In this state he continued for some months. "Suddenly," he says, "the character of a Saviour was vividly impressed upon my mind. It seemed that there might be a being so good and compassionate as to himself atone for our transgressions, and thereby save us from suffering the penalty of sin. I immediately felt how lovely such a being must be, and imagined that I could cast myself into the arms of, and trust in the mercy of, such a one. But the question arose, How can it be proved that such a being does exist? Aside from the Bible, I found that I could get no evidence of the existence of such a Saviour, or even of a future state. . . .
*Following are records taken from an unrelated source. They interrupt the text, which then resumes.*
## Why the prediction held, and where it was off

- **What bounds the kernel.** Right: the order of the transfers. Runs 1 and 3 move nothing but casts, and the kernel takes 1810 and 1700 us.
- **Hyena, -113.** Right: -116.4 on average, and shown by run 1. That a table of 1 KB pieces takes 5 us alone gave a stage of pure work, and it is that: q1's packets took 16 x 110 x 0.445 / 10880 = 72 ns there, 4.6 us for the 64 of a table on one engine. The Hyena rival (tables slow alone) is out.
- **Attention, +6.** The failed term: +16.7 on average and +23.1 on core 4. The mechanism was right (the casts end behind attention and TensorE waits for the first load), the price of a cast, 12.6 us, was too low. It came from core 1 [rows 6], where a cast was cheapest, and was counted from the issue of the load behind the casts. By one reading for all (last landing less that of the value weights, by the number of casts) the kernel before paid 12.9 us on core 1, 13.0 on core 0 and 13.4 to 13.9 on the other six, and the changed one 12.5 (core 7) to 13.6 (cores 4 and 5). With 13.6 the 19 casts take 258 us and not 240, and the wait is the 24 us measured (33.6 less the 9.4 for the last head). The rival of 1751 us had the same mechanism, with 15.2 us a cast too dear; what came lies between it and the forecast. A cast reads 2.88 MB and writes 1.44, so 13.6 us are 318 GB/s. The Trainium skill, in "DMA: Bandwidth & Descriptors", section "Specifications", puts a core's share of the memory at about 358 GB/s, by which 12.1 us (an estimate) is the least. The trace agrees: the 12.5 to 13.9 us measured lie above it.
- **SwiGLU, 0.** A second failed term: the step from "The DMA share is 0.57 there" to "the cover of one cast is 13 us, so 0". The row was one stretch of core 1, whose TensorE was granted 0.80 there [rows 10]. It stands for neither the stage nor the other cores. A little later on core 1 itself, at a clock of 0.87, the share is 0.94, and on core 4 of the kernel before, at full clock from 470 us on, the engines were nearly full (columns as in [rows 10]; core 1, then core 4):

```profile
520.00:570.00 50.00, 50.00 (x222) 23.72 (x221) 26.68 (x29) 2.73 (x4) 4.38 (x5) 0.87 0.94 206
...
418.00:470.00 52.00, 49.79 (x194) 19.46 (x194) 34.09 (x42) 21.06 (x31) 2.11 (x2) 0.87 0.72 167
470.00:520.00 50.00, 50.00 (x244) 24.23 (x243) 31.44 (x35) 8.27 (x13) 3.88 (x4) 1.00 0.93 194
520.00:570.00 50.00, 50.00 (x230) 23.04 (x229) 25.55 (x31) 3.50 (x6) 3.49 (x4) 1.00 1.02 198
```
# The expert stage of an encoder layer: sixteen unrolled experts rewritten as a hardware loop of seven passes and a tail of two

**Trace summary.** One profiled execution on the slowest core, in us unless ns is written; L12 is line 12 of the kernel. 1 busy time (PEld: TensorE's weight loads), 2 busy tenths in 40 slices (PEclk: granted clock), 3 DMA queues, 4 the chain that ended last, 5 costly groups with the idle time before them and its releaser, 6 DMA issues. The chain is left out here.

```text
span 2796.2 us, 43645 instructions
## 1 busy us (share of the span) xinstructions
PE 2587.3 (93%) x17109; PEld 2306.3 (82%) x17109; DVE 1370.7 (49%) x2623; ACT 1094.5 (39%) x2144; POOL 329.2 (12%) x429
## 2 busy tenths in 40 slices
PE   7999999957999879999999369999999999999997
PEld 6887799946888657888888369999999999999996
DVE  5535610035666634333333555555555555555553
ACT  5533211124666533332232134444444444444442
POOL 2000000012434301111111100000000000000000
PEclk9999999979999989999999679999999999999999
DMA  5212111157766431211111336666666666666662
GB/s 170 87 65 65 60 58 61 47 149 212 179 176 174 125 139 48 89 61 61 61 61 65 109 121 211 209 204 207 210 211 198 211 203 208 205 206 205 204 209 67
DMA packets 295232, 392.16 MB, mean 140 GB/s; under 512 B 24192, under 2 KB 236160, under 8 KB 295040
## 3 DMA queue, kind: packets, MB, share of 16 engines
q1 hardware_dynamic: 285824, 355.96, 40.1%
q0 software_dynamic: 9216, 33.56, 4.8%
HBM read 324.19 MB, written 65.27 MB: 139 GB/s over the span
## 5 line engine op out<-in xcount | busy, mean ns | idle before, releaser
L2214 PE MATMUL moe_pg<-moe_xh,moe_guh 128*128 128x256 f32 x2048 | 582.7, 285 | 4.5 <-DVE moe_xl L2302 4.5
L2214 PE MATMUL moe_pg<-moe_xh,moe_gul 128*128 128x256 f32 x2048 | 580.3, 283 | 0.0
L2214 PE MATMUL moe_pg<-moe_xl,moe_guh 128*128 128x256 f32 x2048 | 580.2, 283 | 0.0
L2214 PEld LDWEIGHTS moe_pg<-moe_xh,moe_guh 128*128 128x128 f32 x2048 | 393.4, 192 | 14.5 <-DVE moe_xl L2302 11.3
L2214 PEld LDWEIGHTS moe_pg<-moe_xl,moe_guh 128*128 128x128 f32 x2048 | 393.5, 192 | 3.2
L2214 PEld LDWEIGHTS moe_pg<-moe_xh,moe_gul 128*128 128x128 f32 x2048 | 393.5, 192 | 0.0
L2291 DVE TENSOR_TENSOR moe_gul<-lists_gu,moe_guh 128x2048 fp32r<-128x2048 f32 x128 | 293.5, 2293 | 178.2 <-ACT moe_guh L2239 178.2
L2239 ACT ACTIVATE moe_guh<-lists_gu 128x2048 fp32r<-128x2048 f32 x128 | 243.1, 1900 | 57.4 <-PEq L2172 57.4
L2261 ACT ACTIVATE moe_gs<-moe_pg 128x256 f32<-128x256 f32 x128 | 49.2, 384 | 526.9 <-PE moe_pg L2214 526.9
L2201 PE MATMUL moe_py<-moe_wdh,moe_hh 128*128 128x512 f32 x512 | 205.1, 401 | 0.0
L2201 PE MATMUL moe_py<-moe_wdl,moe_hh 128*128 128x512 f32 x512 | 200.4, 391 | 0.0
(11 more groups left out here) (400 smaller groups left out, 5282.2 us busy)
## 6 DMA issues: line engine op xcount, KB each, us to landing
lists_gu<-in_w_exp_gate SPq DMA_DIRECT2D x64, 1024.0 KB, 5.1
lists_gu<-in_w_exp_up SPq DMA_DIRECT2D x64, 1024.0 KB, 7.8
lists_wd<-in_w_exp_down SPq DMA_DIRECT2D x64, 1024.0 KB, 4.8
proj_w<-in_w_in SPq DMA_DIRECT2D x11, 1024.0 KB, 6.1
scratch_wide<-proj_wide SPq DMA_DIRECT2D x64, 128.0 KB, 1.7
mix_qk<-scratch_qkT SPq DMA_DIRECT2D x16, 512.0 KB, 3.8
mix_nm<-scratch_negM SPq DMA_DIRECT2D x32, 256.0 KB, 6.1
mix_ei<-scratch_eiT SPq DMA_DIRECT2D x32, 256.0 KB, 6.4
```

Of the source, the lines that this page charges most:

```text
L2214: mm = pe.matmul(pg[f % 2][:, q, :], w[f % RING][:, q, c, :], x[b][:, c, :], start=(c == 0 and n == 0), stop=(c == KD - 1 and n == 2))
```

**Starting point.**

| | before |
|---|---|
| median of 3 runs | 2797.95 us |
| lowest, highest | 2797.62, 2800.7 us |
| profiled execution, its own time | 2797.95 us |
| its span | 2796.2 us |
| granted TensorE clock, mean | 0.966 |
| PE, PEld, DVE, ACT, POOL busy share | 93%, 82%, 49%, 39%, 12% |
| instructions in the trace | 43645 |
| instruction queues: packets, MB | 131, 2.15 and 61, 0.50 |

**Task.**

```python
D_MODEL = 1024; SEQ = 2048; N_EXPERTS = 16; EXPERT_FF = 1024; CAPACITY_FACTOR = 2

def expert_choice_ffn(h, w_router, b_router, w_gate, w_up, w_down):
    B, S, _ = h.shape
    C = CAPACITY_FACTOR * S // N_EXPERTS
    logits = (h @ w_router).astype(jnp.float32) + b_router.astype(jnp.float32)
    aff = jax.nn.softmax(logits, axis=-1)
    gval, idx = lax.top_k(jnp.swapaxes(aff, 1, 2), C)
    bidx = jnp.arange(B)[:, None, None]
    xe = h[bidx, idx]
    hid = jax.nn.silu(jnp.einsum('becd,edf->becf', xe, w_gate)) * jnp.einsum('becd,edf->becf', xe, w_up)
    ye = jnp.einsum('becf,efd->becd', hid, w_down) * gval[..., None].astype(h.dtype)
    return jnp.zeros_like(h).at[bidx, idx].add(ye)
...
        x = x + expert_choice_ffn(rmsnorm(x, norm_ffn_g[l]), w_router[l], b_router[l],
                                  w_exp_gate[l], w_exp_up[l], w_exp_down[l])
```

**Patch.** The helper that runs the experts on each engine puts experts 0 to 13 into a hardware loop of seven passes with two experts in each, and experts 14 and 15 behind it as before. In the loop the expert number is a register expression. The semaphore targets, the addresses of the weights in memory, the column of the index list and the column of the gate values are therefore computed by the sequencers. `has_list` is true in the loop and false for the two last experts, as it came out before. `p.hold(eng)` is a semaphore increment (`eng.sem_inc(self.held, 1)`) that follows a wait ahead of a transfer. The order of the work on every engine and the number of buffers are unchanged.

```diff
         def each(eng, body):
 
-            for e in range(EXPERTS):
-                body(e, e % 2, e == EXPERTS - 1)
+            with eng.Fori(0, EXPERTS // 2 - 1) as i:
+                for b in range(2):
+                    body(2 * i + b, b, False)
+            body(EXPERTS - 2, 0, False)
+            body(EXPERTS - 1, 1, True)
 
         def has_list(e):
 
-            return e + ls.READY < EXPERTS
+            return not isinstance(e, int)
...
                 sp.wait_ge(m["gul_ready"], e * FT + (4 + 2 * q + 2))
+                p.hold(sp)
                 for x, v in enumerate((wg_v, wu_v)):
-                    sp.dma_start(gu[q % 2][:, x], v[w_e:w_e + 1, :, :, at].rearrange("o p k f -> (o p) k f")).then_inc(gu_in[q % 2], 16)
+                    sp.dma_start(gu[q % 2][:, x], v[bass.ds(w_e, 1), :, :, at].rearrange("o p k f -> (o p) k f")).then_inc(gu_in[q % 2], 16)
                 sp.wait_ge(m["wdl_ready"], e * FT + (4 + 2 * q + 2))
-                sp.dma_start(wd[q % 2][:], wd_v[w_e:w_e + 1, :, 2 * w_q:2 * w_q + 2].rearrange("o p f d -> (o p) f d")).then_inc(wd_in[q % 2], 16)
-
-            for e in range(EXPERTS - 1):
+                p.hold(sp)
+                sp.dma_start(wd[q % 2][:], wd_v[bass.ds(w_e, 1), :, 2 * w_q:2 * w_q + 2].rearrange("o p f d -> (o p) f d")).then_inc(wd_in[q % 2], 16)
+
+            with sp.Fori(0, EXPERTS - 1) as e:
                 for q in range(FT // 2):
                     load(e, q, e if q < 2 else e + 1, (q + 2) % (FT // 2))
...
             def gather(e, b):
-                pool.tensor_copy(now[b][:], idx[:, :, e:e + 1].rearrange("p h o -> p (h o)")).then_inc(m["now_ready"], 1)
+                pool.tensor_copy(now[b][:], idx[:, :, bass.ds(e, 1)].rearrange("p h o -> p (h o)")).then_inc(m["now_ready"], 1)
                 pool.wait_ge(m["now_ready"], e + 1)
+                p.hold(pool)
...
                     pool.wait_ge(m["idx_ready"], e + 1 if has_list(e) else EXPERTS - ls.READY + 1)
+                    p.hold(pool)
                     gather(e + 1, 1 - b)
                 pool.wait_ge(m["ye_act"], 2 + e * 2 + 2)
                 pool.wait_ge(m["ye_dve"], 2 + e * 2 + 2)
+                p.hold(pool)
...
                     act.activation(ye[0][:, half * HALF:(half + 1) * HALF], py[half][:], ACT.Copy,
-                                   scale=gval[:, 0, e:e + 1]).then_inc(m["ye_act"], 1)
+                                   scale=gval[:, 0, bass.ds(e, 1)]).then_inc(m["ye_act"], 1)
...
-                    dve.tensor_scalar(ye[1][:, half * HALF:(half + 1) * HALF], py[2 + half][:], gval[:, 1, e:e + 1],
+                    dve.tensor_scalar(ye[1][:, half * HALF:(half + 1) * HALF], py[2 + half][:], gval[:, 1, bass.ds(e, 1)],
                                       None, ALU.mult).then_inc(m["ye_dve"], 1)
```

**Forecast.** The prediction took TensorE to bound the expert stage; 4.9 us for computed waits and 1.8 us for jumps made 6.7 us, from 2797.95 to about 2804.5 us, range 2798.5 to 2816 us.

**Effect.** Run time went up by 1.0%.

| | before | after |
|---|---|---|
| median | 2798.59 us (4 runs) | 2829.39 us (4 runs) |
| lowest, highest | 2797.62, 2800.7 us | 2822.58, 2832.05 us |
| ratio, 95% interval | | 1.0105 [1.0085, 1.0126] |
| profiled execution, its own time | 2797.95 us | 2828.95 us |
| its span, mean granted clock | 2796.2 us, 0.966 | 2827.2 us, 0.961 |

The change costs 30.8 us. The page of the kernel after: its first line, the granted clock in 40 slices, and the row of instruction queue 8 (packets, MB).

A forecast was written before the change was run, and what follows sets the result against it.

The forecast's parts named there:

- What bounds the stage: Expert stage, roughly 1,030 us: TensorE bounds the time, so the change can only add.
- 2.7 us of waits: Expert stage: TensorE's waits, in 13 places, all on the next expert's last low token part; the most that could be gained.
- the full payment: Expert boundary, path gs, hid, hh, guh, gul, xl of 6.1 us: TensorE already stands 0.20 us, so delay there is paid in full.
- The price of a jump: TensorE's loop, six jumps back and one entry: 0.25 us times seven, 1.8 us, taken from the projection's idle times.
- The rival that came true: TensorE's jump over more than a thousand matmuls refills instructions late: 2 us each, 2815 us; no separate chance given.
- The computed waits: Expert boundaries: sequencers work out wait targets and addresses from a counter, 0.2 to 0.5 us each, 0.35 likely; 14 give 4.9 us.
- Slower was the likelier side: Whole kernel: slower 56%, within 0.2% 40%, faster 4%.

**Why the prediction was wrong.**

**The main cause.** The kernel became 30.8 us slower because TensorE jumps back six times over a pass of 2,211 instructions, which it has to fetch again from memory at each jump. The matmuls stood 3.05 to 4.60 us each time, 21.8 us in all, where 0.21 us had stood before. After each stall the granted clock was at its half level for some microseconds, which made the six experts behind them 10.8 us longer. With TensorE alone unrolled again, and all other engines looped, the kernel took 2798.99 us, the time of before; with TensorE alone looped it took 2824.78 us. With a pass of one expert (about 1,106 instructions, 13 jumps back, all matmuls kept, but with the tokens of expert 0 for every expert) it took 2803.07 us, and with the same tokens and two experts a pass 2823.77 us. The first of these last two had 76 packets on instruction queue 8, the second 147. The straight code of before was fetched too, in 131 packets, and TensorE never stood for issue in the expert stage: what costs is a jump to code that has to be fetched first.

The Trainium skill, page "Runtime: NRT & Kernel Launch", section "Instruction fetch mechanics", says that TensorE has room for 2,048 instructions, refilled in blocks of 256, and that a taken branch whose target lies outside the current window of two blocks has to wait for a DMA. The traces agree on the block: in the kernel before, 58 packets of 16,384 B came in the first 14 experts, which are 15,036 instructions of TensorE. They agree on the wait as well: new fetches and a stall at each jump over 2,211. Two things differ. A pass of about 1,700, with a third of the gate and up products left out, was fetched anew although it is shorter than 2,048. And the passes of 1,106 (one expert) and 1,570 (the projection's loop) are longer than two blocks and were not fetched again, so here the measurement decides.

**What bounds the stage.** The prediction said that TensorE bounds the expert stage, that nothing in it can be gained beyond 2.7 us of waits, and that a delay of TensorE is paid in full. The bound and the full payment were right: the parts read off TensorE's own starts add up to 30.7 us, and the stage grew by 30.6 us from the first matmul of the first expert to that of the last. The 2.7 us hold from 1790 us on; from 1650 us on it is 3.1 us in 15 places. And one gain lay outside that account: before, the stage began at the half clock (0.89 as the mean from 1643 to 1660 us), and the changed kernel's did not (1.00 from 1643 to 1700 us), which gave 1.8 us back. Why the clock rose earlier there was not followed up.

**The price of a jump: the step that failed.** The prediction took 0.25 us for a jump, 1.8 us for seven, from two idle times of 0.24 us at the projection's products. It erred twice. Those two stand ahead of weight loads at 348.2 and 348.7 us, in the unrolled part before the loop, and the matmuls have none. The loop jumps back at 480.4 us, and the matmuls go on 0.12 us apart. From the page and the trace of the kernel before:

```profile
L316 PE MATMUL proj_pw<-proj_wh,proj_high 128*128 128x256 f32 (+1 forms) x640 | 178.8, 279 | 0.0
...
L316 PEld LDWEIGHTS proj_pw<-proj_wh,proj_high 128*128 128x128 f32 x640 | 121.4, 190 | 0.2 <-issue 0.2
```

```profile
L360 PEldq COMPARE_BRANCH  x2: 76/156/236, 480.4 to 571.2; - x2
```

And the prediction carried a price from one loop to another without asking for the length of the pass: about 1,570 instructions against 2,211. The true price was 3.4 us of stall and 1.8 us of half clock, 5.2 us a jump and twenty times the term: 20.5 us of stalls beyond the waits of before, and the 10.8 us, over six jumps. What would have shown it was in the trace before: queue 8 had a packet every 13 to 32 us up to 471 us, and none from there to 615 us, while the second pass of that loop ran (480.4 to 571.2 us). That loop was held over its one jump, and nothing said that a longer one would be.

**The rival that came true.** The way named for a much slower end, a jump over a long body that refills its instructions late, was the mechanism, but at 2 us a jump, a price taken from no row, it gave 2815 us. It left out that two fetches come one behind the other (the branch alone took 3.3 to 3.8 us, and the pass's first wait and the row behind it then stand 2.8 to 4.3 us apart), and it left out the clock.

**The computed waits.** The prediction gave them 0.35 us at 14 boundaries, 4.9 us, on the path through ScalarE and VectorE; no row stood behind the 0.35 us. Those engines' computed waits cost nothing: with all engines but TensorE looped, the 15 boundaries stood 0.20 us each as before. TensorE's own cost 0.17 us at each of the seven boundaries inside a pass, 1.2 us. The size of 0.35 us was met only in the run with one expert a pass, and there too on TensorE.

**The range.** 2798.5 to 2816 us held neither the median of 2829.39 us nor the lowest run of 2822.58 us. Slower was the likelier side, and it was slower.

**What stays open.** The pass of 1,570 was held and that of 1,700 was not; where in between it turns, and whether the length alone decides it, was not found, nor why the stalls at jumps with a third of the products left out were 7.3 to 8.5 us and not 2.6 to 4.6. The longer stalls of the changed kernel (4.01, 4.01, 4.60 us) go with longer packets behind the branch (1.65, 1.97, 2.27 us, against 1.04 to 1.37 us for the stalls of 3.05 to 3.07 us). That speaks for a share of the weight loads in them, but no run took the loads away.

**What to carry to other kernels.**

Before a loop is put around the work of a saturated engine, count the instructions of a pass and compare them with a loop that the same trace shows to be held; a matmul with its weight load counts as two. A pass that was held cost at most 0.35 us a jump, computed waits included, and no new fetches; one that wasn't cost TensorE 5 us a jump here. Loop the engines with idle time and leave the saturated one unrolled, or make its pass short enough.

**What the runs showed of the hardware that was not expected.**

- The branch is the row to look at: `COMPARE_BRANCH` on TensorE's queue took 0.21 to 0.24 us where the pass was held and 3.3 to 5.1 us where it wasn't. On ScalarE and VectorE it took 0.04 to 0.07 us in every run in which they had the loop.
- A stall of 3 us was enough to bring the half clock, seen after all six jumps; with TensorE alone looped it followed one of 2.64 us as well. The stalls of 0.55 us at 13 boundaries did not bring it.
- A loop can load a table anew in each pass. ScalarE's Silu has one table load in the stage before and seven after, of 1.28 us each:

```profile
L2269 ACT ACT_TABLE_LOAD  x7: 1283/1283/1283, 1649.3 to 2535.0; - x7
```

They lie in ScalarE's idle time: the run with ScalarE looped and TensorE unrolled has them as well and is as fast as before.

"I saw that the Bible did bring to view just such a Saviour as I needed; and I was perplexed to find how an uninspired book should develop principles so perfectly adapted to the wants of a fallen world. I was constrained to admit that the Scriptures must be a revelation from God. They became my delight; and in Jesus I found a friend. The Saviour became to me the chiefest among ten thousand; and the Scriptures, which before were dark and contradictory, now became the lamp to my feet and light to my path. My mind became settled and satisfied. I found the Lord God to be a Rock in the midst of the ocean of life. The Bible now became my chief study, and I can truly say, I searched it with great delight. I found the half was never told me. I wondered why I had not seen its beauty and glory before, and marveled that I could have ever rejected it. I found everything revealed that my heart could desire, and a remedy for every disease of the soul. I lost all taste for other reading, and applied my heart to get wisdom from God."--S. Bliss, Memoirs of Wm. Miller, pages 65-67.